CR (feat. Kalash Criminel) – Ratu$

J’avais un blocage psychologique de rappeur, et je pense que beaucoup l’ont eu, du « je ne sais pas chanter », « je ne chante pas bien » ou encore « pourquoi chanter quand je peux inviter un chanteur ? ». Despo disait « ils leur faut un feat pour cacher leur faiblesse technique » (Underground Music, ndlr) et c’est réel. J’ai eu ce truc-là. Les premiers morceaux avec EDGE, je me disais que je n’avais pas besoin de chanter, car il chante trop bien, sauf qu’il y a une infinité de façons de chanter. Je sais que je ne serai pas un Monsieur Nov, mais je peux apporter de la variation à ma musicalité et mon rap. Je ne voulais pas être le vieux con cantonné à rapper tout droit. Et puis comme on en parlait hors interview, j’écoute de tout. Je me suis mis à tenter et à la longue, j’ai pris confiance. Et Le Don, à la base, c’est un chanteur de gospel, donc il a su m’aiguiller comme il faut.
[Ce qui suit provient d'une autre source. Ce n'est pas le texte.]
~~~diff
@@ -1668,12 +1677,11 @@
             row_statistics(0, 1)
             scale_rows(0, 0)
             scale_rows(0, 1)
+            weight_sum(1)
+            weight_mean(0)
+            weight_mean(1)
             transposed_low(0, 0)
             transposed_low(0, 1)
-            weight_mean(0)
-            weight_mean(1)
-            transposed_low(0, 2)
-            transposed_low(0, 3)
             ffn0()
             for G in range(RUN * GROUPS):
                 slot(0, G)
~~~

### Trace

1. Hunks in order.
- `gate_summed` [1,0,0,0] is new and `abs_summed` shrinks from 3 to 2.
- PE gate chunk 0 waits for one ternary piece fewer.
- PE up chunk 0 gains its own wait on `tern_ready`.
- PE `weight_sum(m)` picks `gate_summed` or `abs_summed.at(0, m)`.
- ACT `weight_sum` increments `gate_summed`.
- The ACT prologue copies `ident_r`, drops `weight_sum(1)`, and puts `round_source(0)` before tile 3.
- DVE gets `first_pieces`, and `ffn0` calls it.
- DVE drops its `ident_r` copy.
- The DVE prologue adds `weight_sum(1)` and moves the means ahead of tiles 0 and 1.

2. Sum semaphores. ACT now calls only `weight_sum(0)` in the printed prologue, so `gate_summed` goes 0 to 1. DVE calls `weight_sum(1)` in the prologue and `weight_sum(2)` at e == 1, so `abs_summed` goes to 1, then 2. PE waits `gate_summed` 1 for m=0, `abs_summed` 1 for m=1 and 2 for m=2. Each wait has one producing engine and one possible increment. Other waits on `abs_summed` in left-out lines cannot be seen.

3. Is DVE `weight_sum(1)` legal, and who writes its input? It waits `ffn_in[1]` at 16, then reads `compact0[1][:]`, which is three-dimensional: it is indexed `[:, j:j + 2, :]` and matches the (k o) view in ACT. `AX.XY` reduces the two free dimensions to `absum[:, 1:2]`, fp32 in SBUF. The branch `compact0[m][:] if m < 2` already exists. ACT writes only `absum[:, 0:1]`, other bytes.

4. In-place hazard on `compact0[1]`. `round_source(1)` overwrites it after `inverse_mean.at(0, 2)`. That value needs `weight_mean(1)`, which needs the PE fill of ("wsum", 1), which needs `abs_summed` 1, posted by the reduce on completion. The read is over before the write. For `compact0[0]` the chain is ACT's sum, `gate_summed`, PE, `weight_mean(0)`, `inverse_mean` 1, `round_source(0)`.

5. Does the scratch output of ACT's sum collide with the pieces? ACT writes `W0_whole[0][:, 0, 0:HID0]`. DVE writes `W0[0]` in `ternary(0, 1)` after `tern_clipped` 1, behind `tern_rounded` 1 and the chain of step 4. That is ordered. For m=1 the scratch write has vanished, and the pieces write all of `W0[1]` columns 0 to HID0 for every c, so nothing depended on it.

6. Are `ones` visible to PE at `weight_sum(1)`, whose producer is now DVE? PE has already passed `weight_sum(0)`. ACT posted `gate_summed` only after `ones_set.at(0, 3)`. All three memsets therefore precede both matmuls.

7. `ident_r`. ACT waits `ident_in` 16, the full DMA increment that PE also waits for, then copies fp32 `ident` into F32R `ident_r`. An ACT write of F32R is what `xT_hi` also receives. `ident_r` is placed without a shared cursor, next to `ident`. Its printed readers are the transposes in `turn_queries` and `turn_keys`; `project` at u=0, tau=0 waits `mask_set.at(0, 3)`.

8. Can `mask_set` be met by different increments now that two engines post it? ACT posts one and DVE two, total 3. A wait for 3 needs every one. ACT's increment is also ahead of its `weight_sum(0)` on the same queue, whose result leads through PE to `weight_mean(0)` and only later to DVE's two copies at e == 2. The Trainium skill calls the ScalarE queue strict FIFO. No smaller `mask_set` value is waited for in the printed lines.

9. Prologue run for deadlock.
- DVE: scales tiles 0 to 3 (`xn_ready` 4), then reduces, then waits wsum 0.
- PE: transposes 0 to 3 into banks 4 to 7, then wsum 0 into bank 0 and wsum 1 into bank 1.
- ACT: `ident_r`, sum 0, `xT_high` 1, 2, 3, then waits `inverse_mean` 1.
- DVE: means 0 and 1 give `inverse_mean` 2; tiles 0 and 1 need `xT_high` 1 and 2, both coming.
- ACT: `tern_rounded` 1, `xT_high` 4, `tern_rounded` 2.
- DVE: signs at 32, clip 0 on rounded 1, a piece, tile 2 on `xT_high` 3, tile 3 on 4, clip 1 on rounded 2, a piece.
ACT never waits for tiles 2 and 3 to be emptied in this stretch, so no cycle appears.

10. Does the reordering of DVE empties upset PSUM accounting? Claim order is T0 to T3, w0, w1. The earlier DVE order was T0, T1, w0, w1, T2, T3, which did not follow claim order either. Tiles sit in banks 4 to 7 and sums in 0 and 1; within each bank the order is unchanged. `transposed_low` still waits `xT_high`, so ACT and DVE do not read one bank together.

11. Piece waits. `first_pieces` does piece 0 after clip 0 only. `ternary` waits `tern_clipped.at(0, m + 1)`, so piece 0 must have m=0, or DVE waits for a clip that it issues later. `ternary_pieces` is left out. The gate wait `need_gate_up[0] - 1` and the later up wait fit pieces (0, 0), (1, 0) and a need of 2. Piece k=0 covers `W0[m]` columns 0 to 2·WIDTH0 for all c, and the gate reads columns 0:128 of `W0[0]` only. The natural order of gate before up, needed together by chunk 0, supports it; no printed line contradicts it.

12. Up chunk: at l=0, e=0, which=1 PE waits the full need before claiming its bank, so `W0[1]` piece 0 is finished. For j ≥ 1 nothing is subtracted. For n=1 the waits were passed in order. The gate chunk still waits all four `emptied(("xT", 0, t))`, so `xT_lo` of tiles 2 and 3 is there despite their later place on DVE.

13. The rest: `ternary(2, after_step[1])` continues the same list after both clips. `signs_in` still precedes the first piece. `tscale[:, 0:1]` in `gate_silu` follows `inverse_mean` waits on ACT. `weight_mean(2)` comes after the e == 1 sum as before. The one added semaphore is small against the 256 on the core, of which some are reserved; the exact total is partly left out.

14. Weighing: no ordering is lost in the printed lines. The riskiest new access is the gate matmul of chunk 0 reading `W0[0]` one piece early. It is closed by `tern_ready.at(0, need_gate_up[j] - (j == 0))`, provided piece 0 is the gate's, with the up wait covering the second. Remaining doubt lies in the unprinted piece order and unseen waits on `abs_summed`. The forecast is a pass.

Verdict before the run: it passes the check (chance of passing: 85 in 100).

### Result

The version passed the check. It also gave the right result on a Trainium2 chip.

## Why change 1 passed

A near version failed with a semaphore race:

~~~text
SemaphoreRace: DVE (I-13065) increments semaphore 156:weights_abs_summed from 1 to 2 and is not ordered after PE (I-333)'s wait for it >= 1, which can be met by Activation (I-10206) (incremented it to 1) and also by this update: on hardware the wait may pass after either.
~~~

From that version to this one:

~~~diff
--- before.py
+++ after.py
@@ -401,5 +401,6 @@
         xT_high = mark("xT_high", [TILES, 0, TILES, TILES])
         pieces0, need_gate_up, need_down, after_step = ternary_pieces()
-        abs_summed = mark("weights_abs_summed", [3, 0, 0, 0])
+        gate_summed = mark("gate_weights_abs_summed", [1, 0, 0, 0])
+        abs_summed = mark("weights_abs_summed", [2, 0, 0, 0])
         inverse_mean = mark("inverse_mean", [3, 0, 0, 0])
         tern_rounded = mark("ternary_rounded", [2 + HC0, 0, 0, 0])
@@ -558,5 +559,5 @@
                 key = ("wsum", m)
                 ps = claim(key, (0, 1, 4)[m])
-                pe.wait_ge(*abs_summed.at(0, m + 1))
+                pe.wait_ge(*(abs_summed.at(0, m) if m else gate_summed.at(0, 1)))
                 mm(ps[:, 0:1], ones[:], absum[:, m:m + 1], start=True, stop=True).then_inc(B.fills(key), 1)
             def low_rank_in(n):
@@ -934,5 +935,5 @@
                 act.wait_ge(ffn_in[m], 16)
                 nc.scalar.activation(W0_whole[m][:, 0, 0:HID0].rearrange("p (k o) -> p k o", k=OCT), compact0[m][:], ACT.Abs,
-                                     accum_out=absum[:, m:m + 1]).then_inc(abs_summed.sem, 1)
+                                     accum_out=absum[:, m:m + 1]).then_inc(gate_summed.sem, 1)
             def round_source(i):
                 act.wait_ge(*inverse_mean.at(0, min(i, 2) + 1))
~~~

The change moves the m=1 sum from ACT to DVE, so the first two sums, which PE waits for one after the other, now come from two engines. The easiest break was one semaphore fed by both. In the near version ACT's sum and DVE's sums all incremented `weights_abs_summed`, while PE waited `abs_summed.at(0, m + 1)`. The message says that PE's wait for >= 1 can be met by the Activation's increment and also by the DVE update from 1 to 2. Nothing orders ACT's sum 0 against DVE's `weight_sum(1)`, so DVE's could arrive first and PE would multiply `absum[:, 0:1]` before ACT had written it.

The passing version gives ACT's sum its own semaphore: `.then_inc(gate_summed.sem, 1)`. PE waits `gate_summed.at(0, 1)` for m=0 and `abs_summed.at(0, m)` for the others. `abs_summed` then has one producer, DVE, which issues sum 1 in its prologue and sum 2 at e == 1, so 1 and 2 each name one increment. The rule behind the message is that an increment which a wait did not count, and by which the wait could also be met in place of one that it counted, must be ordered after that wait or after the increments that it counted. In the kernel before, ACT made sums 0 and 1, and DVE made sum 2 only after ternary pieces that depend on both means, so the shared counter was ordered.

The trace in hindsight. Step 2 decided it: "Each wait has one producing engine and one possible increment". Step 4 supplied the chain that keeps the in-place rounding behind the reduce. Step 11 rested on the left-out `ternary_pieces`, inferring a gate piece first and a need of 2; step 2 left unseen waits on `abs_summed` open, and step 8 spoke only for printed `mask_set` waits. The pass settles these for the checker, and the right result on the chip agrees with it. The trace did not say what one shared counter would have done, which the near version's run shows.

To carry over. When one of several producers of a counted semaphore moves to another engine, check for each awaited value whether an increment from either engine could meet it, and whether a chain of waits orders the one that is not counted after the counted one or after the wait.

C’est lui et Lama qui m’ont dit que sur cette prod, il fallait que je ne rap pas dessus.

À ce moment-là, un ancien entraîneur de foot de Ratu$ est venu nous saluer. « C’était un très bon footballeur, mais il n’a pas percé malheureusement. Il m’avait promis une voiture, mais bon, ce n’est pas grave. » (rires). 
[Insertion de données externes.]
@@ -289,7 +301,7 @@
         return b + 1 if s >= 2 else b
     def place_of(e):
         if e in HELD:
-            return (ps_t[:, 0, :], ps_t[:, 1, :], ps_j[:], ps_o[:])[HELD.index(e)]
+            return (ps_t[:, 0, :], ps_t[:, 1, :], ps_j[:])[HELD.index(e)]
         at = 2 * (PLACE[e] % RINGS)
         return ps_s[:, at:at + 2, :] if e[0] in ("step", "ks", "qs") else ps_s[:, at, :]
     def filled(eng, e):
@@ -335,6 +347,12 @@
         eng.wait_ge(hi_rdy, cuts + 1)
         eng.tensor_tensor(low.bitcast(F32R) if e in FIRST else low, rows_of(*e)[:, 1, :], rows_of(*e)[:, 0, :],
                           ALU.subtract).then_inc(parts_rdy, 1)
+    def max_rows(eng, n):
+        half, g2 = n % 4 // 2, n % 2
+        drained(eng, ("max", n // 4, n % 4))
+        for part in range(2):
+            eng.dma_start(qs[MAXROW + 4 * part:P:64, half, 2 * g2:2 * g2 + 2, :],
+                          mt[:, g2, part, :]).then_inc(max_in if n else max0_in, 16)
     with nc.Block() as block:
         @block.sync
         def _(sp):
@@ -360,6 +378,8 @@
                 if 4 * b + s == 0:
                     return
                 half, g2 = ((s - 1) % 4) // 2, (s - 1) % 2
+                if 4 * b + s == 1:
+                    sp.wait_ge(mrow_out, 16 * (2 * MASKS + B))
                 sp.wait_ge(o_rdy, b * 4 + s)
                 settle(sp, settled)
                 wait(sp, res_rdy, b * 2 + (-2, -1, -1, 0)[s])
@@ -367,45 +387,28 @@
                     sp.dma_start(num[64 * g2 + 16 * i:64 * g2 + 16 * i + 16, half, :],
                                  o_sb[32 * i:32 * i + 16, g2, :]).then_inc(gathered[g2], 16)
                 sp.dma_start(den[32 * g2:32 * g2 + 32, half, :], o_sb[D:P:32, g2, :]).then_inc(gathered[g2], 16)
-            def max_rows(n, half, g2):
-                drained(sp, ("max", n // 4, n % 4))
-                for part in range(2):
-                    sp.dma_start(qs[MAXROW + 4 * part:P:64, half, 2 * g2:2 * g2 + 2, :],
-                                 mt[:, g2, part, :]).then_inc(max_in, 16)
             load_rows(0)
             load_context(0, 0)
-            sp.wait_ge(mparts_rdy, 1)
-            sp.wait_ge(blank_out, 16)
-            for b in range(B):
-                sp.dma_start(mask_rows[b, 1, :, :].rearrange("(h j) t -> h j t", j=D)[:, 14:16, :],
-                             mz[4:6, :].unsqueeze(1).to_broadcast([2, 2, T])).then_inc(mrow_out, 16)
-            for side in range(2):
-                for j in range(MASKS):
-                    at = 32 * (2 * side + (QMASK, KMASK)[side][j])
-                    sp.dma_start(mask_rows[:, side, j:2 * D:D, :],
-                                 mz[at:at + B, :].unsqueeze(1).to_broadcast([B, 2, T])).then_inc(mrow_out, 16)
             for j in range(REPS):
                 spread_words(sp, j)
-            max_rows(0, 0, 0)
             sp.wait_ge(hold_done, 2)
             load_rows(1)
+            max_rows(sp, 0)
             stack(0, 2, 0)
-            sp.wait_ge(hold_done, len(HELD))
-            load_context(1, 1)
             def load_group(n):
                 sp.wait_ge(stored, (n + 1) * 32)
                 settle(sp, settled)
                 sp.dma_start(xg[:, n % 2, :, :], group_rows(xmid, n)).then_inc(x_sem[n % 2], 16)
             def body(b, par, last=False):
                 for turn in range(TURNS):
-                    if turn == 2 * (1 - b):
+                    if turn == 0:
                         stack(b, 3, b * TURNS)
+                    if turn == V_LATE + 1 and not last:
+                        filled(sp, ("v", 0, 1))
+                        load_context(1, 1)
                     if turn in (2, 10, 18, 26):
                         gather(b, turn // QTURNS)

Tous les premiers albums des artistes que j’écoutais m’ont marqué. Quand j’entendais « premier album » ça sonnait fort pour moi. Des mecs comme LIM, Salif, Tandem et j’en passe ont marqué un temps dans le rap français avec leur premier album. Puis, j’ai vu comment mes gars se sont appliqués pour faire leurs albums. Le temps qu’ils ont pris et cette recherche d’excellence qu’ils ont effectué, quand tu es dans cette école-là et que t’es bousillé par ça, tu ne peux pas arriver demain et dire : « c’est mon premier album ». Il te faut une certaine maturité et aiguiser tes katanas. Je ne veux pas regretter ce premier album, je veux le faire dans les règles de mon art et dans lequel j’ai évolué.